REQUIRED ACTION ::
Output all of the entries below precisely as written.

── DATA TO PROCESS

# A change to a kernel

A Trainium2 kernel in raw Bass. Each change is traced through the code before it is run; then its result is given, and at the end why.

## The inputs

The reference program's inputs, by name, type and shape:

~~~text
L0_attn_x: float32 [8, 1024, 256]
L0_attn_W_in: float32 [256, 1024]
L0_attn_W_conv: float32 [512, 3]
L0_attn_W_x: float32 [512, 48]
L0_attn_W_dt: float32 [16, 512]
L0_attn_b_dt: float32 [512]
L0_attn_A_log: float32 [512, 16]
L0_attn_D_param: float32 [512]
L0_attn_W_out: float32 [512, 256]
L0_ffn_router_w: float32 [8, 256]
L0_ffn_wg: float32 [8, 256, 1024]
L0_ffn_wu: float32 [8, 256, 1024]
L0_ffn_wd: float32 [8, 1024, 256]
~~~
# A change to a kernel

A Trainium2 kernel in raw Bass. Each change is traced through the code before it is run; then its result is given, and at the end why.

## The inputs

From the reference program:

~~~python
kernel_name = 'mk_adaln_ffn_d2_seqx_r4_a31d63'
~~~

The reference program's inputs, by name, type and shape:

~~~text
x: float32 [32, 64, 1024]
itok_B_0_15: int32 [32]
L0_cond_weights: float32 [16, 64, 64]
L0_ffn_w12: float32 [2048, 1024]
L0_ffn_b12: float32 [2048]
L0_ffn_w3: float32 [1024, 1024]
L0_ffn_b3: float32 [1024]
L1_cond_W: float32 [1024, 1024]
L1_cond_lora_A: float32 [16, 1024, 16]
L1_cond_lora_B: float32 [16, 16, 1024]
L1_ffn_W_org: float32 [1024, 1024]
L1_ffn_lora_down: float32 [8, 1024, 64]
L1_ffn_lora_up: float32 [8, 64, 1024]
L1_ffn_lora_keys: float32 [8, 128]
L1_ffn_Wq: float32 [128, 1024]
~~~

────

RESPONSE ::
# A change to a kernel

A Trainium2 kernel in raw Bass. Each change is traced through the code before it is run; then its result is given, and at the end why.

## The inputs

The reference program's inputs, by name, type and shape:

~~~text
L0_attn_x: float32 [8, 1024, 256]
L0_attn_W_in: float32 [256, 1024]
L0_attn_W_conv: float32 [512, 3]
L0_attn_W_x: float32 [512, 48]
L0_attn_W_dt: float32 [16, 512]
L0_attn_b_dt: float32 [512]
L0_attn_A_log: float32 [512, 16]
L0_attn_D_param: float32 [512]
L0_attn_W_out: float32 [512, 256]
L0_ffn_router_w: float32 [8, 256]
L0_ffn_wg: float32 [8, 256, 1024]
L0_ffn_wu: float32 [8, 256, 1024]
L0_ffn_wd: float32 [8, 1024, 256]
~~~
# A change to a kernel

A Trainium2 kernel in raw Bass. Each change is traced through the code before it is run; then its result is given, and at the end why.

## The inputs

From the reference program:

~~~python
kernel_name = 'mk_adaln_ffn_d2_seqx_r4_a31d63'
~~~

The reference program's inputs, by name, type and shape:

~~~text
x: float32 [32, 64, 1024]
itok_B_0_15: int32 [32]
L0_cond_weights: float32 [16, 64, 64]
L0_ffn_w12: float32 [2048, 1024]
L0_ffn_b12: float32 [2048]
L0_ffn_w3: float32 [1024, 1024]
L0_ffn_b3: float32 [1024]
L1_cond_W: float32 [1024, 1024]
L1_cond_lora_A: float32 [16, 1024, 16]
L1_cond_lora_B: float32 [16, 16, 1024]
L1_ffn_W_org: float32 [1024, 1024]
L1_ffn_lora_down: float32 [8, 1024, 64]
L1_ffn_lora_up: float32 [8, 64, 1024]
L1_ffn_lora_keys: float32 [8, 128]
L1_ffn_Wq: float32 [128, 1024]
~~~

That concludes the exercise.